A. The Applicant’s Work Permit Application

[3] The Applicant applied for a temporary work permit as an entrepreneur or self-employed individual seeking temporary residence under R205(a), exemption code C11 of the International Mobility Program based on the General Agreement on Trade in Services. As part of his application, the Applicant submitted a business plan [Business Plan] that addressed the requirement under R205(a). The Business Plan stated that the proposed business “would create or maintain significant social, cultural or economic benefits or opportunities” for others in Canada given that the Applicant intends to hire four full-time employees who are Canadian citizens or permanent residents and will transfer his knowledge and expertise to these employees.

[4] The Applicant was granted an initial work permit [Initial WP] that was valid from May 27, 2023, to March 3, 2024.

B. The Applicant’s Extension Application

[5] Before his Initial WP expired, the Applicant submitted his Extension Application seeking to extend his work permit to March 2025.

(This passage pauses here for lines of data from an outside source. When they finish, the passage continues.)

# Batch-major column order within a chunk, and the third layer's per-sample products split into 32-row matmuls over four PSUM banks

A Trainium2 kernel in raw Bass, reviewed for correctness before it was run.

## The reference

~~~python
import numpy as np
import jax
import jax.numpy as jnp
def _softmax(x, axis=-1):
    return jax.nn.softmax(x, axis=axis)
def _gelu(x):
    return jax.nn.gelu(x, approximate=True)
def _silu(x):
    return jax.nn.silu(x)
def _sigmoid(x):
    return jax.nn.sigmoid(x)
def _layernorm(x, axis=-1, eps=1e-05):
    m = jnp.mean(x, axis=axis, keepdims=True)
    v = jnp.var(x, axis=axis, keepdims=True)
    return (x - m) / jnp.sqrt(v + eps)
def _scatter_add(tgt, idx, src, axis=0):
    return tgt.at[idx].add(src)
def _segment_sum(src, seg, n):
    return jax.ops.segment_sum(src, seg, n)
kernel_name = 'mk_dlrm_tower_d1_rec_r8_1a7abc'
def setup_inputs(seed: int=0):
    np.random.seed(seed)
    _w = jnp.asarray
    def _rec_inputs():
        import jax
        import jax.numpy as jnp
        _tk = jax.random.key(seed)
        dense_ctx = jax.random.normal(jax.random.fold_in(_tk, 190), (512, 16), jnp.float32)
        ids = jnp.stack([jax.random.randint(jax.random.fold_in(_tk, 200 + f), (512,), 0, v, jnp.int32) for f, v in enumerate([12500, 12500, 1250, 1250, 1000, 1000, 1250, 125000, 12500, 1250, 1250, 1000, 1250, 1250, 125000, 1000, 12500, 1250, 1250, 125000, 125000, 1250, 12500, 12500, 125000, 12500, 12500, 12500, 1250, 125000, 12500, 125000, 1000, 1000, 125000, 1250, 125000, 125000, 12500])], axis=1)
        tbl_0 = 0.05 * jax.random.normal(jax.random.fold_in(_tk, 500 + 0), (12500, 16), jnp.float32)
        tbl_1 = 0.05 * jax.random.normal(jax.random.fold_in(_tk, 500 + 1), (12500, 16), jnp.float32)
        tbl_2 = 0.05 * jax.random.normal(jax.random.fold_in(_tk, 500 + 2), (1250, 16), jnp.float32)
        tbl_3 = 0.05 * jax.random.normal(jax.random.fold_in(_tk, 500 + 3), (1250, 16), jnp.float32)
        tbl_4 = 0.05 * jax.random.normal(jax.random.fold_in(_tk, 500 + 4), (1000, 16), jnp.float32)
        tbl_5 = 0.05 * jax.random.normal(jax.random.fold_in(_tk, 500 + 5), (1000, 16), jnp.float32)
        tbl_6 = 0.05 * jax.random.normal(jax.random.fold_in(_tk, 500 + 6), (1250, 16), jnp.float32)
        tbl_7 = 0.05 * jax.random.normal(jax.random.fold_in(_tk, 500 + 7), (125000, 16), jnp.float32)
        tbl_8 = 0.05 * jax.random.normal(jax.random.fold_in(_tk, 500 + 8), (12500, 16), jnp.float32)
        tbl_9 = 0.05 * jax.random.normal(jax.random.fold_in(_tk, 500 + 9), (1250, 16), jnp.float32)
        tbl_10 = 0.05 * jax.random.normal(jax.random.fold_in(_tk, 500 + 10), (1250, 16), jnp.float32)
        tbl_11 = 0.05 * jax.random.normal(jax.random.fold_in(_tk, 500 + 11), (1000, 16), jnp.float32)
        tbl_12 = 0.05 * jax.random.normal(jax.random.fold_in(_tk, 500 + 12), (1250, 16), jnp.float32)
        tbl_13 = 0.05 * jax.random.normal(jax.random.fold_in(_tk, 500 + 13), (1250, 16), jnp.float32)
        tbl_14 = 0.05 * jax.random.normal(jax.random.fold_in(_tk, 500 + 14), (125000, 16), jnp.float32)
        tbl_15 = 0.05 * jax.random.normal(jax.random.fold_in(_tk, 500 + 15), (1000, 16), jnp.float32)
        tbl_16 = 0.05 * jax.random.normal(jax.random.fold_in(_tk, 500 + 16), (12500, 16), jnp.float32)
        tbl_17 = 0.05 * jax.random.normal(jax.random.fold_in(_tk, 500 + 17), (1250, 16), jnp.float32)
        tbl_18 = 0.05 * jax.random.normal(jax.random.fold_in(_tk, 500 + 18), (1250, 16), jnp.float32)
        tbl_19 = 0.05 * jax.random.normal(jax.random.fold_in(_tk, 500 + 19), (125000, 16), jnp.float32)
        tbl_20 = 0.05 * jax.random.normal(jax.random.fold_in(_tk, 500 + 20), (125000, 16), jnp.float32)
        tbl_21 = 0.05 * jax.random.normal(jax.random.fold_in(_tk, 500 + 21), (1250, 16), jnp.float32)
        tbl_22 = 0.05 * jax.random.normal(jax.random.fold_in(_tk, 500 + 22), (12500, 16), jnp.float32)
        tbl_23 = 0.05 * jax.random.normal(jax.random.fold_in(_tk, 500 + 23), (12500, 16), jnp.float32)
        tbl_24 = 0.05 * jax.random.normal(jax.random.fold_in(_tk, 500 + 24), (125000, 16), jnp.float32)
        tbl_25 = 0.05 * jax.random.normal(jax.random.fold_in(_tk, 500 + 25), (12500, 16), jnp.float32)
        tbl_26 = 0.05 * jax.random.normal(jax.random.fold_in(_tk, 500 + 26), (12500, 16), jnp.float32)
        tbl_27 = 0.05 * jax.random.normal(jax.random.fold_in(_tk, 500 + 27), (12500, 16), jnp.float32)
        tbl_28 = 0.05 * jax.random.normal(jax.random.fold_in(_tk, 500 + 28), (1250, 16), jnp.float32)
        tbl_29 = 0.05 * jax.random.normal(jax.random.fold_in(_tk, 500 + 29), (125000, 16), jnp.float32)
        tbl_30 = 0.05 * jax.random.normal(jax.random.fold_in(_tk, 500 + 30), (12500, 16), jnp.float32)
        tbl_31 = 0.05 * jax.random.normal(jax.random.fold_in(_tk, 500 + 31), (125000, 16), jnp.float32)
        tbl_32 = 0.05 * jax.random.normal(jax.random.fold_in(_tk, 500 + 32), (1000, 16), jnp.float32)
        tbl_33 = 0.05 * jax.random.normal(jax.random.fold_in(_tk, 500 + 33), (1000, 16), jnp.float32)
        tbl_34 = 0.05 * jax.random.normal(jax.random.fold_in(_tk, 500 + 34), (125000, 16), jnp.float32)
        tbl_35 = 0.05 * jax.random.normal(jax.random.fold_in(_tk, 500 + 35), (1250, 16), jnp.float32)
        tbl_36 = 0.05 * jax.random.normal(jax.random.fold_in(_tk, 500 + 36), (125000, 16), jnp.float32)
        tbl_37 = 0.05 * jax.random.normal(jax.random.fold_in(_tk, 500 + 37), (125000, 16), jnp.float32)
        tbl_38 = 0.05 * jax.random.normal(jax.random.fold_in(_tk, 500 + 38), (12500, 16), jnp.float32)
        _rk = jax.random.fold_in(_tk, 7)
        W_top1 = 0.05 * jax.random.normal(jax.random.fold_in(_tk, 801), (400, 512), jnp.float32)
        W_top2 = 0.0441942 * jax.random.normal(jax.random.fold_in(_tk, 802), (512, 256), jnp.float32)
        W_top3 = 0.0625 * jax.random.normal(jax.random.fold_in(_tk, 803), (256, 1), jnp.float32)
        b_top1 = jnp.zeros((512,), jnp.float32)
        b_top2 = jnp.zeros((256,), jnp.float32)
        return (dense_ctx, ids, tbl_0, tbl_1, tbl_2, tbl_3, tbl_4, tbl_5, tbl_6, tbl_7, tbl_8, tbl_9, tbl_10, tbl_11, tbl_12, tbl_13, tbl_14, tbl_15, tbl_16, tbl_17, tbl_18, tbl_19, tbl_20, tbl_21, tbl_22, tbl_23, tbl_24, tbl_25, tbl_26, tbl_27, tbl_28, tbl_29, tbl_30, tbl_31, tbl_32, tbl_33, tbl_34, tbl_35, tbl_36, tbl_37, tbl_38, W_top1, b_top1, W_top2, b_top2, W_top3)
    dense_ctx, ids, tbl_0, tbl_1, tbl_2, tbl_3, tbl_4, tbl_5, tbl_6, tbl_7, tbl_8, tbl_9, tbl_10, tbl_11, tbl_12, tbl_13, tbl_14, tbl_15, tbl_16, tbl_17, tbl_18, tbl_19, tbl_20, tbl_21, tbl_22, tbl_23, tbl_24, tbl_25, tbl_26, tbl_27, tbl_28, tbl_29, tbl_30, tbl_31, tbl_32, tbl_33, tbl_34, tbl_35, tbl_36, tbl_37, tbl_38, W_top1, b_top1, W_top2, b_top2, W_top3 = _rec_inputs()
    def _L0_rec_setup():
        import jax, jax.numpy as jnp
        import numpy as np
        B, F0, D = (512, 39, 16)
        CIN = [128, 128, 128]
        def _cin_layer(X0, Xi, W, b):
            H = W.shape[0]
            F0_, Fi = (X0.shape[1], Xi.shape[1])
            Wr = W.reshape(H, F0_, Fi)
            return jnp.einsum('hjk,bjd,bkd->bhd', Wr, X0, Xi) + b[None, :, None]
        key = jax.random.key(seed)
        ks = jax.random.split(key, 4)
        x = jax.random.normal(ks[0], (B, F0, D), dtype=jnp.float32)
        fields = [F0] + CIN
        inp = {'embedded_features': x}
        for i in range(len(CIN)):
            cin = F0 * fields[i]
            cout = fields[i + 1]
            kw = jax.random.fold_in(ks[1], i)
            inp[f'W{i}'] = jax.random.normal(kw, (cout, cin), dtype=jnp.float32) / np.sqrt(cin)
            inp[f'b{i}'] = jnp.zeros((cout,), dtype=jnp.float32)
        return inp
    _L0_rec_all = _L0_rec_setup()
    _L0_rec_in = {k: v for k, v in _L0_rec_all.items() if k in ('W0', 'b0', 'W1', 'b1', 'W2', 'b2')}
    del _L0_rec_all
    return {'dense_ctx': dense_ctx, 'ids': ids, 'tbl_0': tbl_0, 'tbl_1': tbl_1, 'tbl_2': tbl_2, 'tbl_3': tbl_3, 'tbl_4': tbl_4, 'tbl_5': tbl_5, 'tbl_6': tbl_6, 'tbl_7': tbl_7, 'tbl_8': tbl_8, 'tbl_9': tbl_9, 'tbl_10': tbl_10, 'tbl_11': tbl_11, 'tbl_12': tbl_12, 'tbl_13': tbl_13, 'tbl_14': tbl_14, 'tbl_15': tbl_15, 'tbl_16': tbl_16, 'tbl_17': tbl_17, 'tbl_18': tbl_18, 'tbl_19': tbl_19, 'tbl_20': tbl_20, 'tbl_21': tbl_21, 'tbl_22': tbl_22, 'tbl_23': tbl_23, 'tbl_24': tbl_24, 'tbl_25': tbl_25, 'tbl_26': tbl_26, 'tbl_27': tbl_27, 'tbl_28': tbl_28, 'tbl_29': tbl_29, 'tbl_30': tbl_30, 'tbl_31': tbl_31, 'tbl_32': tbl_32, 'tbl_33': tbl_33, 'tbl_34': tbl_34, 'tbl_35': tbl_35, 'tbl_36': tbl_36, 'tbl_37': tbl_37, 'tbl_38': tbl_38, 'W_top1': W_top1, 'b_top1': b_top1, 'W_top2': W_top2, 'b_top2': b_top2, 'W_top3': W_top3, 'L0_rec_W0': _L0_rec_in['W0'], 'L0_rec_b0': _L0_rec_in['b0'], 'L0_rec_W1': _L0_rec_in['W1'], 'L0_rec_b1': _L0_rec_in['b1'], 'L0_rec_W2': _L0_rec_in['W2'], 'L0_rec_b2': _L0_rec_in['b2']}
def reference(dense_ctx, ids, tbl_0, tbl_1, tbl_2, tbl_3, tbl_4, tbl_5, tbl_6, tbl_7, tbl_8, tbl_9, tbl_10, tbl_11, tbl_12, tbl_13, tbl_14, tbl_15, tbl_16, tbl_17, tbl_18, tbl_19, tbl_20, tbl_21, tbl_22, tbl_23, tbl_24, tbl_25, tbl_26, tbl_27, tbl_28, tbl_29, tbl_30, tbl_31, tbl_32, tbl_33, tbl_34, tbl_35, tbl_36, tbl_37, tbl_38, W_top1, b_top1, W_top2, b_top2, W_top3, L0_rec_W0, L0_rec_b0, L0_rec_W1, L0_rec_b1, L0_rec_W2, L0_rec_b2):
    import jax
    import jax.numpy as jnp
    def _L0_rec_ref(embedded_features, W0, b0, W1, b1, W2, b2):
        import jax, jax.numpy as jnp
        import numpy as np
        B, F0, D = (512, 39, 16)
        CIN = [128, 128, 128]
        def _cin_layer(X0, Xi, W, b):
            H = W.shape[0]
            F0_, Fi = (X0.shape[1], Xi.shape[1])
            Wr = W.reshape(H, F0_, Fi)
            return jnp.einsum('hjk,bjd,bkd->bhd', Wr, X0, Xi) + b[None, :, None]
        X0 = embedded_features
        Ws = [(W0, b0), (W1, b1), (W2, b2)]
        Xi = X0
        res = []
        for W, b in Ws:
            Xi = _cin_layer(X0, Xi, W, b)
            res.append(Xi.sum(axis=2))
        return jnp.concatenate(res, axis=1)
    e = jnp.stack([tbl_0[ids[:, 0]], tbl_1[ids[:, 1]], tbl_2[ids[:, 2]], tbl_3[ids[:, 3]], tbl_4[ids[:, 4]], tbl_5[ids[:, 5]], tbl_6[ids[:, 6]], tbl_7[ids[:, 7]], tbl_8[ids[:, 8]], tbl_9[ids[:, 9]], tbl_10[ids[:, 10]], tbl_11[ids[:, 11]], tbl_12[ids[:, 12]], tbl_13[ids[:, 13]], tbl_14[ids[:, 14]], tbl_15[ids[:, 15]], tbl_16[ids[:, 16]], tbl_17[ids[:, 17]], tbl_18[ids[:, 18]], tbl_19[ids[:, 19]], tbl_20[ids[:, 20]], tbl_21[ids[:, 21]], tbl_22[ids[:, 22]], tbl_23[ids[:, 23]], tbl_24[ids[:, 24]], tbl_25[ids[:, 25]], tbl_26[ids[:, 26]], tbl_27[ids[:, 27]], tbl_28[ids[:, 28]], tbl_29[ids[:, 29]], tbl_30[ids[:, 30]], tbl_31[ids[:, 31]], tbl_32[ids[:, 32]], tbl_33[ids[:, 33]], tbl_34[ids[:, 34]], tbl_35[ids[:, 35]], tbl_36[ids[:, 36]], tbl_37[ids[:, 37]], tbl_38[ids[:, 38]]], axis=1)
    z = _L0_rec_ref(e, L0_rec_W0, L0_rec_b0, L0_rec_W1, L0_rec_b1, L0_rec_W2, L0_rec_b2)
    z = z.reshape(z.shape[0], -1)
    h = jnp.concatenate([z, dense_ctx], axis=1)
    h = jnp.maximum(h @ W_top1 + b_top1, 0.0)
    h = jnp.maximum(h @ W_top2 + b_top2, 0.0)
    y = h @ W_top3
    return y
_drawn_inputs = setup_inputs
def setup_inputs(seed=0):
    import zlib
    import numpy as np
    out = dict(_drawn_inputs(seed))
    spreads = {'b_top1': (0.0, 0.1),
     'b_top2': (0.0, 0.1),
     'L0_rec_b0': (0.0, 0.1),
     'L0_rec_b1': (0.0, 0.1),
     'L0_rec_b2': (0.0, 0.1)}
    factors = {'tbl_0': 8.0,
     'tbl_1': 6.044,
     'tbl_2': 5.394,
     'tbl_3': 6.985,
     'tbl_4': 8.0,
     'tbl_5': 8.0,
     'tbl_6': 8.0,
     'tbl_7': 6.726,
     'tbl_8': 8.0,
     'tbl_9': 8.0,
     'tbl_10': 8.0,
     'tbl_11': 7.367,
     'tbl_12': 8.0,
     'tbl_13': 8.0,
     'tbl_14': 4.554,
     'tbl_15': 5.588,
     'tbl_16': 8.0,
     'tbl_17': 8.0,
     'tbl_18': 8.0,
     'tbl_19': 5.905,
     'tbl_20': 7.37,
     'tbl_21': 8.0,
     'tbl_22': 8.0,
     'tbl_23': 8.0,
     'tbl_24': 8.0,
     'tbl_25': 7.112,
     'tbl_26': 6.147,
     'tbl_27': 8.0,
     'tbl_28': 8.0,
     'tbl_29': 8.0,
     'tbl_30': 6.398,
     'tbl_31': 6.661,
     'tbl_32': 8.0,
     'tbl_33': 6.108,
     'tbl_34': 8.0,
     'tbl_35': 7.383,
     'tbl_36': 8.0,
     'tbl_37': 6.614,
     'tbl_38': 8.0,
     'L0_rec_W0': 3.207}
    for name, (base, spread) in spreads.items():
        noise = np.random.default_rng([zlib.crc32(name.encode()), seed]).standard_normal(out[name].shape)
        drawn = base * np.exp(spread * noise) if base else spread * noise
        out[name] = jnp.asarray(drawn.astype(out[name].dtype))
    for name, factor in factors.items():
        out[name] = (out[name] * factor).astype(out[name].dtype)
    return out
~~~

[6] The Extension Application was supported by a submission letter [Submission Letter] from the Applicant’s counsel dated February 23, 2024, which stated that the Applicant had been “providing a significant economic benefit to Canada by operating the Company”. The Submission Letter attached documents showing the incorporation and operation of Zare Financial Management Solutions Inc. [Company] in Ontario, including Articles of Incorporation, a commercial lease agreement and Company banking and tax information. The Applicant’s documents show that he is the sole owner of the Company and sole employee on the Company’s payroll. The Applicant also provided agreements for accounting, legal and IT services for the Company.

C. The Decision

[7] The Officer refused the Applicant’s Extension Application for two reasons.

[8] First, the Officer found that the Applicant had not shown that the Company still met the requirements of R205(a), as the Officer considered the Applicant’s business was not for the benefit of Canada but instead for making his own living, noting that the only evidence provided made no mention of other employees.

[9] Second, the Officer found that the Applicant had failed to demonstrate that his work in Canada would be of a temporary nature, that he maintains the capacity and willingness to leave Canada and that he maintains stronger ties to his residence outside of Canada.

III. Issues and Standard of Review

[10] The only issue on this application is whether the Decision is unreasonable such that the Officer failed to account for evidence on the record that runs contrary to the stated bases for the Decision.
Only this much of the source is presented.